◆ **Data supplied**:
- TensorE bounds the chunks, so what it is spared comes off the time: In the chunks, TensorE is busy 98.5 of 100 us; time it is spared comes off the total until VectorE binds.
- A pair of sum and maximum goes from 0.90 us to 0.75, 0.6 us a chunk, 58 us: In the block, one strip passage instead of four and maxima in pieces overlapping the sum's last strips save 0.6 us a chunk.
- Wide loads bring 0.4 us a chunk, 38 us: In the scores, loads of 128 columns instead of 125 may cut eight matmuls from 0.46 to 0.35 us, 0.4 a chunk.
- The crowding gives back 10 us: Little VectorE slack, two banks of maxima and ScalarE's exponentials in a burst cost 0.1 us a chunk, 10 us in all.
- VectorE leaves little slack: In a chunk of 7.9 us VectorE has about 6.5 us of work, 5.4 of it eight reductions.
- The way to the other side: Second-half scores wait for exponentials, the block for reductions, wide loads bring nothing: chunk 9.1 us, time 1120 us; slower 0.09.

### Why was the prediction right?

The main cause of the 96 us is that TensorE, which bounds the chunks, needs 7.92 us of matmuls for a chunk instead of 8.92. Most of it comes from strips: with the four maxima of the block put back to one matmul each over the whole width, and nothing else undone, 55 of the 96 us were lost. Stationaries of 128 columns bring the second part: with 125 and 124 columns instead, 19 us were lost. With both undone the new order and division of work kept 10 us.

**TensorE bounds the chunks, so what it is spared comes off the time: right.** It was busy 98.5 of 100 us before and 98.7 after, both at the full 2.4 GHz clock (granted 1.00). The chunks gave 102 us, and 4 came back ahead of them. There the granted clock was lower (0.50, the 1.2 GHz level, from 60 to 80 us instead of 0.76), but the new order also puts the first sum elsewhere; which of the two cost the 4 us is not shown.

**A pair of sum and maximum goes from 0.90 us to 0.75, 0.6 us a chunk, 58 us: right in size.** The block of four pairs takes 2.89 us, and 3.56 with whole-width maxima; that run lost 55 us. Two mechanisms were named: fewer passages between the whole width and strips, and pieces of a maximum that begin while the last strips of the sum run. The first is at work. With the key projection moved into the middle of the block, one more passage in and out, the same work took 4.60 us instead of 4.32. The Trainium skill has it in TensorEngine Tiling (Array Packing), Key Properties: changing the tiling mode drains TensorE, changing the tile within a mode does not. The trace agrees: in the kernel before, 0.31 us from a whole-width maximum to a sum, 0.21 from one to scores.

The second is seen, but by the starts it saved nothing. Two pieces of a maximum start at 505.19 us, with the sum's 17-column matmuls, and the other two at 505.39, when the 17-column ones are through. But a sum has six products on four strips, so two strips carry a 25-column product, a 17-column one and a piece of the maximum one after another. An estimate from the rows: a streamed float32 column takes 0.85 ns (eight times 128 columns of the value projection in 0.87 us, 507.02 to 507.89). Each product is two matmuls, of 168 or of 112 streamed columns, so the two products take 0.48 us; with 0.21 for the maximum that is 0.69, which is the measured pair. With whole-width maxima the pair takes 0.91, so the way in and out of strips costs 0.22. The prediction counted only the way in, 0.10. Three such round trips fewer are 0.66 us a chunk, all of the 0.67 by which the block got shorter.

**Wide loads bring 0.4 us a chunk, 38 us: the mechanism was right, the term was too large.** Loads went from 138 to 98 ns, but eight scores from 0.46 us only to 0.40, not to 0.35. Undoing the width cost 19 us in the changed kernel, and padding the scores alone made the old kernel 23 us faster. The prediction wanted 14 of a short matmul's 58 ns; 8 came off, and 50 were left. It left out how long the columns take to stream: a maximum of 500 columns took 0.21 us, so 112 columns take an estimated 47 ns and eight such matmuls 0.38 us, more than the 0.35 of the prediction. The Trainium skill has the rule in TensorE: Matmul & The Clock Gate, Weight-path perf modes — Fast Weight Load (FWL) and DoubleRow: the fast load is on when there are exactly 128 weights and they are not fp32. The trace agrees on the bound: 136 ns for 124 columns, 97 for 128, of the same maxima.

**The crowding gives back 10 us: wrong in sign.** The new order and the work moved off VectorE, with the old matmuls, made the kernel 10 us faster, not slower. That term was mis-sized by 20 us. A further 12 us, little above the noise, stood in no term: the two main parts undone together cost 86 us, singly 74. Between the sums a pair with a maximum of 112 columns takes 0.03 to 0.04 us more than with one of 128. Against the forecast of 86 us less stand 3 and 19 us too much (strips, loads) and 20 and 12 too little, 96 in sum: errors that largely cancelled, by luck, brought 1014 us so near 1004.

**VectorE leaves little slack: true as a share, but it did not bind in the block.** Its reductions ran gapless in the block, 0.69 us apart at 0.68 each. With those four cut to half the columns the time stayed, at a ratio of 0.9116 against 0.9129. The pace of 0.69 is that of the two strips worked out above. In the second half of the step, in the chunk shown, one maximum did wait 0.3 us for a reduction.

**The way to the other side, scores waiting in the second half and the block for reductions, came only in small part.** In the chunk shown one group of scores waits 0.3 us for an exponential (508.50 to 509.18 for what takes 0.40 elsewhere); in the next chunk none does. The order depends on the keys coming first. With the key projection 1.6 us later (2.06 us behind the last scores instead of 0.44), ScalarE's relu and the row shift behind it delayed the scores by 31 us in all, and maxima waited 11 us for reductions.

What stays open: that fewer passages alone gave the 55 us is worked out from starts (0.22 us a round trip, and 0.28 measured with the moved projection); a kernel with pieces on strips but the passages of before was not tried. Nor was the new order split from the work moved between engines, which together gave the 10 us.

...

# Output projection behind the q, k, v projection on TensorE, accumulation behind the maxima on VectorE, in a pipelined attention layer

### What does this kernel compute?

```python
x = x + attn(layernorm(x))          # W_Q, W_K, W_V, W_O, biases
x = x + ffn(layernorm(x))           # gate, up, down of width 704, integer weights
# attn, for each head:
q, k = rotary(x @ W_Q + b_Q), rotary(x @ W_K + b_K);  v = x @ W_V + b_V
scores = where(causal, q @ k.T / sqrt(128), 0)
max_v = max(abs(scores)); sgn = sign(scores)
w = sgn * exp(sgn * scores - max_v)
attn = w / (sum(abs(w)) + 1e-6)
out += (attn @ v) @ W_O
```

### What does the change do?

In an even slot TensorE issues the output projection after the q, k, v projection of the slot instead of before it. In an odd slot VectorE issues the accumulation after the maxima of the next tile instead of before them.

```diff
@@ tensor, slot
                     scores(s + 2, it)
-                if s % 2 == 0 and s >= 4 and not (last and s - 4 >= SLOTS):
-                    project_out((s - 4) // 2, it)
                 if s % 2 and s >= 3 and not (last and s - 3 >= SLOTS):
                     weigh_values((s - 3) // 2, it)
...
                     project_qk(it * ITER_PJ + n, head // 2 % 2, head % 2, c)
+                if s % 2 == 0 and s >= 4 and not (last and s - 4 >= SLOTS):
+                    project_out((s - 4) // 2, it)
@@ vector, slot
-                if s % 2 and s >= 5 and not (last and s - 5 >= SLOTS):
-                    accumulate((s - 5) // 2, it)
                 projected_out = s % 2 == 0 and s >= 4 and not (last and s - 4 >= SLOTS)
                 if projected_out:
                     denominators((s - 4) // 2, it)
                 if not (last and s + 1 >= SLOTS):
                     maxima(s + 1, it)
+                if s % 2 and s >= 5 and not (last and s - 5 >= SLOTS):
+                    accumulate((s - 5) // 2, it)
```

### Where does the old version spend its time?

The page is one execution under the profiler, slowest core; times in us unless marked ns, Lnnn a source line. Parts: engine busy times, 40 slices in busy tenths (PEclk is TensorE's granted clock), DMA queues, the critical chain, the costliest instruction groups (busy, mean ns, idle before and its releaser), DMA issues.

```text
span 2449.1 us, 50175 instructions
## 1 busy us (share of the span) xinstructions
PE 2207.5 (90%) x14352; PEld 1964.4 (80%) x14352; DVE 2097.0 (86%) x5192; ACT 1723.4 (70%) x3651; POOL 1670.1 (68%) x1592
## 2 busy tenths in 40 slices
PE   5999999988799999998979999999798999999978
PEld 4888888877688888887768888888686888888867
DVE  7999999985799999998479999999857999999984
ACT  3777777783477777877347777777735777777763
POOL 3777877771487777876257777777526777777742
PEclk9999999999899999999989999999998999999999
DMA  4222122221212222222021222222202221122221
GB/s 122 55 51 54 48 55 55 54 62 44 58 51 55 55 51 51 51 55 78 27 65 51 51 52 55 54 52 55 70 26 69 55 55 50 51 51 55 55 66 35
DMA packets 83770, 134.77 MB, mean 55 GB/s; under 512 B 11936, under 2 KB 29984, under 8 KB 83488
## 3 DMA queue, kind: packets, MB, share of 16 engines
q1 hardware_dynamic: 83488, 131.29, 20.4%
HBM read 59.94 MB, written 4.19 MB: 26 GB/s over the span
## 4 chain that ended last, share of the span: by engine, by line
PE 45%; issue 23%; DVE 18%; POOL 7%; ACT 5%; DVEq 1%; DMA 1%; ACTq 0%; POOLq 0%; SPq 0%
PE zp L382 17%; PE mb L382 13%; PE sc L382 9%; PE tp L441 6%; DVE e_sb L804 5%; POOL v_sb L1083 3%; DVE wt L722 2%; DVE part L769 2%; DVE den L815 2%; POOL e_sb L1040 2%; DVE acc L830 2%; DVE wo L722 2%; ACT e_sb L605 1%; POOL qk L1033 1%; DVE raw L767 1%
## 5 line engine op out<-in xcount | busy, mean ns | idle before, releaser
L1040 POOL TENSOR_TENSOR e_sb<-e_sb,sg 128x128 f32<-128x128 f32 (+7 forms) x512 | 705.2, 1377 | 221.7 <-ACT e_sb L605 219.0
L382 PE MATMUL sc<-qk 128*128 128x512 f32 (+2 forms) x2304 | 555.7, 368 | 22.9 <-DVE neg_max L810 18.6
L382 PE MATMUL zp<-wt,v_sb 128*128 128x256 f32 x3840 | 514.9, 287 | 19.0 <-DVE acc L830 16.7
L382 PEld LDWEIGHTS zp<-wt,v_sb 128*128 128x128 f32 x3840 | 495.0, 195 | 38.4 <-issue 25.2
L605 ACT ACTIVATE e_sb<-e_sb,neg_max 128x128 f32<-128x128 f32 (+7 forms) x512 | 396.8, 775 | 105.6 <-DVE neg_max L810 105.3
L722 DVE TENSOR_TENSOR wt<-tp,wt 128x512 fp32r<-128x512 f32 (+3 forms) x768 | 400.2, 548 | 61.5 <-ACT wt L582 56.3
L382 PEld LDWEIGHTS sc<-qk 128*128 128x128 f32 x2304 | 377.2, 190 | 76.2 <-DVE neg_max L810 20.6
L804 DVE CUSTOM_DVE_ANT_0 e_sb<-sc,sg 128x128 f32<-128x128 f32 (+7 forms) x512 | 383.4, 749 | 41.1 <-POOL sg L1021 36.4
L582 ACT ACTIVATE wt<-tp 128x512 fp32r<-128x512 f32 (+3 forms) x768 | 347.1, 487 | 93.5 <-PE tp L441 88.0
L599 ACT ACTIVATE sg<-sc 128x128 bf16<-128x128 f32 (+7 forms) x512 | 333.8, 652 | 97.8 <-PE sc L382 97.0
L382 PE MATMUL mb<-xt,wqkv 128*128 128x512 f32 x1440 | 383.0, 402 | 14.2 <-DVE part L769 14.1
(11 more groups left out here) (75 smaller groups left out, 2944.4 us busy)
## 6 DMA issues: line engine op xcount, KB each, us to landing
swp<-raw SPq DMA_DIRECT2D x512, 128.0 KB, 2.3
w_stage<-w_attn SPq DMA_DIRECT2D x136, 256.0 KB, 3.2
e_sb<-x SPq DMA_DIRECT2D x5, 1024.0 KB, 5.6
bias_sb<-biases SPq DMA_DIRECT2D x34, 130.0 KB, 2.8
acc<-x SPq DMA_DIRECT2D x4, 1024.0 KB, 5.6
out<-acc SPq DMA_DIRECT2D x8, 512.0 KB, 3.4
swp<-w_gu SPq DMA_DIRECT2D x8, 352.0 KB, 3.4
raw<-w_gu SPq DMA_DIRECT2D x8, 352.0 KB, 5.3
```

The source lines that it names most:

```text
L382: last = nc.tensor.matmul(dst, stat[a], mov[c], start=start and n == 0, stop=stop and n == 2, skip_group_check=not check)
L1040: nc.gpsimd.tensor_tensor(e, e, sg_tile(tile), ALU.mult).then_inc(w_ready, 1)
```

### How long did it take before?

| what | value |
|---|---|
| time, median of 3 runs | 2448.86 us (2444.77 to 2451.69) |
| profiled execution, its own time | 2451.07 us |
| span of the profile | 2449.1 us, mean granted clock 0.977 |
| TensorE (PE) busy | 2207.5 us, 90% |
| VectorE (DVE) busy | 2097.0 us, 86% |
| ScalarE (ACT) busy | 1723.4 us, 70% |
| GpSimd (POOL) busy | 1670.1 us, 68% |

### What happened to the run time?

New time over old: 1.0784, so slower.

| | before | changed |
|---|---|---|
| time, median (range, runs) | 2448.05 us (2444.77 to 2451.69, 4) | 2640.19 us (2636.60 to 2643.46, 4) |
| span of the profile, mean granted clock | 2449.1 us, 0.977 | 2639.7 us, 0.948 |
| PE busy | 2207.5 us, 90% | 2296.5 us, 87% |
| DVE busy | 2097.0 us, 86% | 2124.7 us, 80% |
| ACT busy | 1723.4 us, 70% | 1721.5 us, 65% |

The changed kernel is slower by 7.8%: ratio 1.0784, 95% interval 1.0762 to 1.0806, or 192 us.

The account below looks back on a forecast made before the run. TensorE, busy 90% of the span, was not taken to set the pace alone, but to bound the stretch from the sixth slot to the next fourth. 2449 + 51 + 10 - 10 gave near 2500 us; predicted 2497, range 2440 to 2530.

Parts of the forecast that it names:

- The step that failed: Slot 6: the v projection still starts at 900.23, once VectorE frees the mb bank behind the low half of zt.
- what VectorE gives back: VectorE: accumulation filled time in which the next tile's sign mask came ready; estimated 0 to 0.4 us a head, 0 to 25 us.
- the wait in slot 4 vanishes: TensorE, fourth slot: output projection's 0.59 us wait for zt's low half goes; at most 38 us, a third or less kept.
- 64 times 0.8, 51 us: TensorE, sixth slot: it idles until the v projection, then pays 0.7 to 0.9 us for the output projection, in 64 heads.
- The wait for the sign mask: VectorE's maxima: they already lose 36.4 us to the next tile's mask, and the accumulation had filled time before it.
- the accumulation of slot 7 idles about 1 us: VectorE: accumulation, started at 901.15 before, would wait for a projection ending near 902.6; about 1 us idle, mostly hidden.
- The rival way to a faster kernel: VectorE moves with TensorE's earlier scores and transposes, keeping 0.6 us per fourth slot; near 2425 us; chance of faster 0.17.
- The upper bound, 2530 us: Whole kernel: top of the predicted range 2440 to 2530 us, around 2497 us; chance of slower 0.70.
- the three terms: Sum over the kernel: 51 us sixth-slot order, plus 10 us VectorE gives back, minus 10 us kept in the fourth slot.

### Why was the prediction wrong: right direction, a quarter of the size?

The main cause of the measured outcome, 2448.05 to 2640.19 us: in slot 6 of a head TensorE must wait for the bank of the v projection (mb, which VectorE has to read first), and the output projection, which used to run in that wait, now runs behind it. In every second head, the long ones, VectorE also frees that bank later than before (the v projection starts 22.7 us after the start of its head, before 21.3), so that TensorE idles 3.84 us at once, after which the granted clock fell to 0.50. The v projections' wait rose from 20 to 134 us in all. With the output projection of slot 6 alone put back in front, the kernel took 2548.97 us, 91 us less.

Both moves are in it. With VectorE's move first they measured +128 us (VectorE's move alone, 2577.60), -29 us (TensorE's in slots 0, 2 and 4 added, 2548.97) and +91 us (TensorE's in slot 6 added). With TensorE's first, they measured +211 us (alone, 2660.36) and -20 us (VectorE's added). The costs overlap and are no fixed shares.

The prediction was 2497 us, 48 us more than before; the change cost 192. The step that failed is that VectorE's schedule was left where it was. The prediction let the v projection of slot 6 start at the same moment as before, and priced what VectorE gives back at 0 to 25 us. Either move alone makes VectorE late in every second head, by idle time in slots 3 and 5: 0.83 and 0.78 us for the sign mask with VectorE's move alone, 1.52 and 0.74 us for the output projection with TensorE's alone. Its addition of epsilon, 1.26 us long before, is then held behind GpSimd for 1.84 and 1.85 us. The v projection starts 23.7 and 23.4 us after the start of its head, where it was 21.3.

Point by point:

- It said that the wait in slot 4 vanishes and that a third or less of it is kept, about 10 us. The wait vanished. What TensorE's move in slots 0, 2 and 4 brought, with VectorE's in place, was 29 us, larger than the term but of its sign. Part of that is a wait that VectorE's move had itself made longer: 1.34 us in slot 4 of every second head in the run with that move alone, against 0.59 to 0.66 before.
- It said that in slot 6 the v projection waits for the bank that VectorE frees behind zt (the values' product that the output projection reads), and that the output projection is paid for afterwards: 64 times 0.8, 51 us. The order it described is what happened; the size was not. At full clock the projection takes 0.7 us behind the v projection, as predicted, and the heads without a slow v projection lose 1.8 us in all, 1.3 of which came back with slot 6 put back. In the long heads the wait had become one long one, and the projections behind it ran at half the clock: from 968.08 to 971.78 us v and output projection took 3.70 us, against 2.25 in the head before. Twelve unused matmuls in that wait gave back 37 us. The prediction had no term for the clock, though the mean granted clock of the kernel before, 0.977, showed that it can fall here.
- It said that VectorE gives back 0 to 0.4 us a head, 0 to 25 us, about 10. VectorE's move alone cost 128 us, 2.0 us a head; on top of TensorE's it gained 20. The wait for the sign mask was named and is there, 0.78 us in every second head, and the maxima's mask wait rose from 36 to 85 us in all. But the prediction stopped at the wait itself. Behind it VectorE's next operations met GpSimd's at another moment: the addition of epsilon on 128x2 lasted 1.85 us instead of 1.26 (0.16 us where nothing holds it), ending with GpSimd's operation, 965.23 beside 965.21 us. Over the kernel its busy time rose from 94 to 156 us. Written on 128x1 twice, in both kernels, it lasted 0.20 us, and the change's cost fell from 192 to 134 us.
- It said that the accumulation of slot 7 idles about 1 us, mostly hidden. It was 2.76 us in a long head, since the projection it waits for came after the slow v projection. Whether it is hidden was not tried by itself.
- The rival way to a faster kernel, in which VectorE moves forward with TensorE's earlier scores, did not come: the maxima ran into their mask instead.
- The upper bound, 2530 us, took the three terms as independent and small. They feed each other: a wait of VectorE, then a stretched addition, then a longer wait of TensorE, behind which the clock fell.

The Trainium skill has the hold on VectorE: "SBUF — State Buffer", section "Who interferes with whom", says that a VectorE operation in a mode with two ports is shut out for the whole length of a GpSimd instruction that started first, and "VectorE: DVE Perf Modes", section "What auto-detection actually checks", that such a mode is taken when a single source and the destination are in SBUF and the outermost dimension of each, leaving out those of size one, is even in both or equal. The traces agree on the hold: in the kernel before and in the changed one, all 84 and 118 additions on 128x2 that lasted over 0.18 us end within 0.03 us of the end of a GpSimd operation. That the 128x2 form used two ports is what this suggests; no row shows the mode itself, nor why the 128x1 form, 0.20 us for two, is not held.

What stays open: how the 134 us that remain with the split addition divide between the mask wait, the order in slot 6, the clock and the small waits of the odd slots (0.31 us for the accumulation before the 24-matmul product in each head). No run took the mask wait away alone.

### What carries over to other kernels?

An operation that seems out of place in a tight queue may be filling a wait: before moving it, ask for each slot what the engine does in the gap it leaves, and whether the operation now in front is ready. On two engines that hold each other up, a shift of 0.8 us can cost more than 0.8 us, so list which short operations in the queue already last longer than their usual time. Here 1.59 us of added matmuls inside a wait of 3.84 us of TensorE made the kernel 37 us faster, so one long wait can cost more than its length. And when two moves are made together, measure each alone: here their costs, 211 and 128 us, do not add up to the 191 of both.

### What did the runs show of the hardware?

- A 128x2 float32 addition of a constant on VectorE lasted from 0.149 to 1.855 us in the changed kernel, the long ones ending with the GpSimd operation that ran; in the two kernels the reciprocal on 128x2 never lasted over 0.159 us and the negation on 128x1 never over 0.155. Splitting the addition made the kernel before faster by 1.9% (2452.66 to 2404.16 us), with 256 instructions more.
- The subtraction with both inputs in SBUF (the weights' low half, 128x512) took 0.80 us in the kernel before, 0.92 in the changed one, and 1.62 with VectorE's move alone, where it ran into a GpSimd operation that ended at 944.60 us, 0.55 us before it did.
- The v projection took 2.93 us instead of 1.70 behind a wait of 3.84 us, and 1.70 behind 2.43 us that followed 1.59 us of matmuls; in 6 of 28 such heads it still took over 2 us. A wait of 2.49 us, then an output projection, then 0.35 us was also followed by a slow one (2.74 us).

◆ **Directions**:
In the entries above, how many lines include the word "hidden"? Only the number should be given.

◆ **Response**:
2